## What to produce
Select the lines of the records containing the word "lanes" and list them.

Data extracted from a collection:
● ● ● ●
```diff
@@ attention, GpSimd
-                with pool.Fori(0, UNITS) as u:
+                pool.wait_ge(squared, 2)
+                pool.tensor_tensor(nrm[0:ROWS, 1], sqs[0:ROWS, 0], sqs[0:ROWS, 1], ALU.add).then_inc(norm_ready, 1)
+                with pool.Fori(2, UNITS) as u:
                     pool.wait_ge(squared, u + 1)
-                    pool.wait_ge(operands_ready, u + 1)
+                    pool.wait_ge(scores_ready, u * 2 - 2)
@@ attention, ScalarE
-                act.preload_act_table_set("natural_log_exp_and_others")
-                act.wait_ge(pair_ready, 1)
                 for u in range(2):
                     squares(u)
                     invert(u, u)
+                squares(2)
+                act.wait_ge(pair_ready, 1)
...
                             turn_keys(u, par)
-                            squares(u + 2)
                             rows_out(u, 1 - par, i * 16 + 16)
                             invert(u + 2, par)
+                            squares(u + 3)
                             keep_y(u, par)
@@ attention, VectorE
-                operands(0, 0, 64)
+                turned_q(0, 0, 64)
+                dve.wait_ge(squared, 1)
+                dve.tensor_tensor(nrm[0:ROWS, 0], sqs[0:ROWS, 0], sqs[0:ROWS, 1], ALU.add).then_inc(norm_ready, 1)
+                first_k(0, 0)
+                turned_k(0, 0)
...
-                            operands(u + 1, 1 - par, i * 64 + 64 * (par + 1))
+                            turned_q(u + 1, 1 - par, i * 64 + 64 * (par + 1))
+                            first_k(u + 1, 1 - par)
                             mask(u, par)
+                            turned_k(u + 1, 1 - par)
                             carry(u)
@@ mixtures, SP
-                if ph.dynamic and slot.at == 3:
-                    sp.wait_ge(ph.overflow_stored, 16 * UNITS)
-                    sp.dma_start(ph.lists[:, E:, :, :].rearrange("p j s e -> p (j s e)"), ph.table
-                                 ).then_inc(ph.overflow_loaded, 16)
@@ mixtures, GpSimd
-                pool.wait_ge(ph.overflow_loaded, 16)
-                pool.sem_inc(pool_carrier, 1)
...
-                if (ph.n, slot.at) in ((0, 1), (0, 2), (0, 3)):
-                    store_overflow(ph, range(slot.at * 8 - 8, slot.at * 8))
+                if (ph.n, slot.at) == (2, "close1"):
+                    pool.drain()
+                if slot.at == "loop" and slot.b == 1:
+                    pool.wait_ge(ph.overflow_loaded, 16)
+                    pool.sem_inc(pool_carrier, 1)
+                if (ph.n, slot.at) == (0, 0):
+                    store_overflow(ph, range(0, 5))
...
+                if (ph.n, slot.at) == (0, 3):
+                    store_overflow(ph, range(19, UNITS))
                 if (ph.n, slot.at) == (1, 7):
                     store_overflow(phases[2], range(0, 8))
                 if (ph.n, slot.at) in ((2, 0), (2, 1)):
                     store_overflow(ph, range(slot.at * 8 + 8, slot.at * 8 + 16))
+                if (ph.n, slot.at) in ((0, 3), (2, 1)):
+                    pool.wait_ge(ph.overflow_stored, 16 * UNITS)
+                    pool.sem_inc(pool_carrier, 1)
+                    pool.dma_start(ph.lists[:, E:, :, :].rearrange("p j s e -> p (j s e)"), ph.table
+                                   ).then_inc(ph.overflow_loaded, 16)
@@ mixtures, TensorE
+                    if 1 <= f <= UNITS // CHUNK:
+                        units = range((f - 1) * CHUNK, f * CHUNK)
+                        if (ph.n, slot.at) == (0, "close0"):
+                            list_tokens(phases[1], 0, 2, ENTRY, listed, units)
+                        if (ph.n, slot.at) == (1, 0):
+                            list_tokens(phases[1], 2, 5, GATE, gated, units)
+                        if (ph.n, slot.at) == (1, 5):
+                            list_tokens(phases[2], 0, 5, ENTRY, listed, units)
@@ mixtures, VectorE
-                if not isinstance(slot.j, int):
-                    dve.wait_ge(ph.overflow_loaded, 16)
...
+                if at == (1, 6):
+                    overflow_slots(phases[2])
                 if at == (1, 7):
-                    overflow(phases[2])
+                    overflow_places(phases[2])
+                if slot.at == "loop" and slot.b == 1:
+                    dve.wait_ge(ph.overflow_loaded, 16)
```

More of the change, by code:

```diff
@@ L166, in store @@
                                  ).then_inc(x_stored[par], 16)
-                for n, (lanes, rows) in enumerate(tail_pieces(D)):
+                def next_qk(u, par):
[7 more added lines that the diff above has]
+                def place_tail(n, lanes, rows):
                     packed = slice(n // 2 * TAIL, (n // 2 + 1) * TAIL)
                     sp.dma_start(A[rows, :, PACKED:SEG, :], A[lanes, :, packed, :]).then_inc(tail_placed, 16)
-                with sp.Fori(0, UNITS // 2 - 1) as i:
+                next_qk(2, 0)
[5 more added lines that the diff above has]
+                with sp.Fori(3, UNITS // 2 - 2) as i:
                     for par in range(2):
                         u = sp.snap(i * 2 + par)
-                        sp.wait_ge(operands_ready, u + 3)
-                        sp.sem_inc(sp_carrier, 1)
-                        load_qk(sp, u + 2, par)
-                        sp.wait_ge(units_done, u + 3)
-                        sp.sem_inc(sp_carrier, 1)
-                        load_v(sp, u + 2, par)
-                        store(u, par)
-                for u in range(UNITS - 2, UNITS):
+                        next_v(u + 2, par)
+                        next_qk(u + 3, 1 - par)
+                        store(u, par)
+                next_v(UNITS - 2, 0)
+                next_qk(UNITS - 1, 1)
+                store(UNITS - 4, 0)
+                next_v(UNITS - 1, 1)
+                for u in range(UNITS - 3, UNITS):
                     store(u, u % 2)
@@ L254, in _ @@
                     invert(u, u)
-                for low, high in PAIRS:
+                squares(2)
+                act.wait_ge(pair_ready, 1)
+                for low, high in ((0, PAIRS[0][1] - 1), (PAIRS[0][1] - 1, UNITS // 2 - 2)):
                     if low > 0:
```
● ● ● ●
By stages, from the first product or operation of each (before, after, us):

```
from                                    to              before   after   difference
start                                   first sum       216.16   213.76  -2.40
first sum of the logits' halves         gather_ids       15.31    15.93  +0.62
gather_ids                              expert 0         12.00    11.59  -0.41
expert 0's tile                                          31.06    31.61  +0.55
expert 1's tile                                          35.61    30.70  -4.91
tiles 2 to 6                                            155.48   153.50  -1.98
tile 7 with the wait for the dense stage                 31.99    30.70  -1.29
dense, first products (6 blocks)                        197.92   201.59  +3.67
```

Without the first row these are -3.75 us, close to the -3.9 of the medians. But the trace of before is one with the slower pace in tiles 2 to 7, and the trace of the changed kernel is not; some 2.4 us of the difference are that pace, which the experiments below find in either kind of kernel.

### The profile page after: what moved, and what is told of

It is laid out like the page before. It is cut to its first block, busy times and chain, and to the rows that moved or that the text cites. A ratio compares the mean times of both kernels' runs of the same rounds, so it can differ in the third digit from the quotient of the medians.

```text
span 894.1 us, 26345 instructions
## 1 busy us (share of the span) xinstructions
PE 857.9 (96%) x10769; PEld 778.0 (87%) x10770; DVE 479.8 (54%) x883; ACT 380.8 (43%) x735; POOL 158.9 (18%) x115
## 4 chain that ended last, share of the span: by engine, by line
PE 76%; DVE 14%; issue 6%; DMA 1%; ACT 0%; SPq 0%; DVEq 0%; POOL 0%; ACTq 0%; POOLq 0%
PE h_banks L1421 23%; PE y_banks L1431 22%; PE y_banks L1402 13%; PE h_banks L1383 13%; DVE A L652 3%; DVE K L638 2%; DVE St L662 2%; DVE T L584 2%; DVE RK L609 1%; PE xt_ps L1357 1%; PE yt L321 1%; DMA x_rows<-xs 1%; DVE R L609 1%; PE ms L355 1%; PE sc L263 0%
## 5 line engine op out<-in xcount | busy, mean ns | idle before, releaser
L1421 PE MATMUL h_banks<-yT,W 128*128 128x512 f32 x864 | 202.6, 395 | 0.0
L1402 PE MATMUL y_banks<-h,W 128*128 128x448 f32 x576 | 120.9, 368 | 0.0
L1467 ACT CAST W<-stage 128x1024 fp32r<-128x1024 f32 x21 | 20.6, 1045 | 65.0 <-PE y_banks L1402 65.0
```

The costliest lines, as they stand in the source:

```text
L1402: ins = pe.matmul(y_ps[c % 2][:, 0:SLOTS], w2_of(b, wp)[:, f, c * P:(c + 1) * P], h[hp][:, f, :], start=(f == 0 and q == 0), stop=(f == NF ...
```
● ● ● ●
## Answer box
-                for n, (lanes, rows) in enumerate(tail_pieces(D)):
+                def place_tail(n, lanes, rows):
                     sp.dma_start(A[rows, :, PACKED:SEG, :], A[lanes, :, packed, :]).then_inc(tail_placed, 16)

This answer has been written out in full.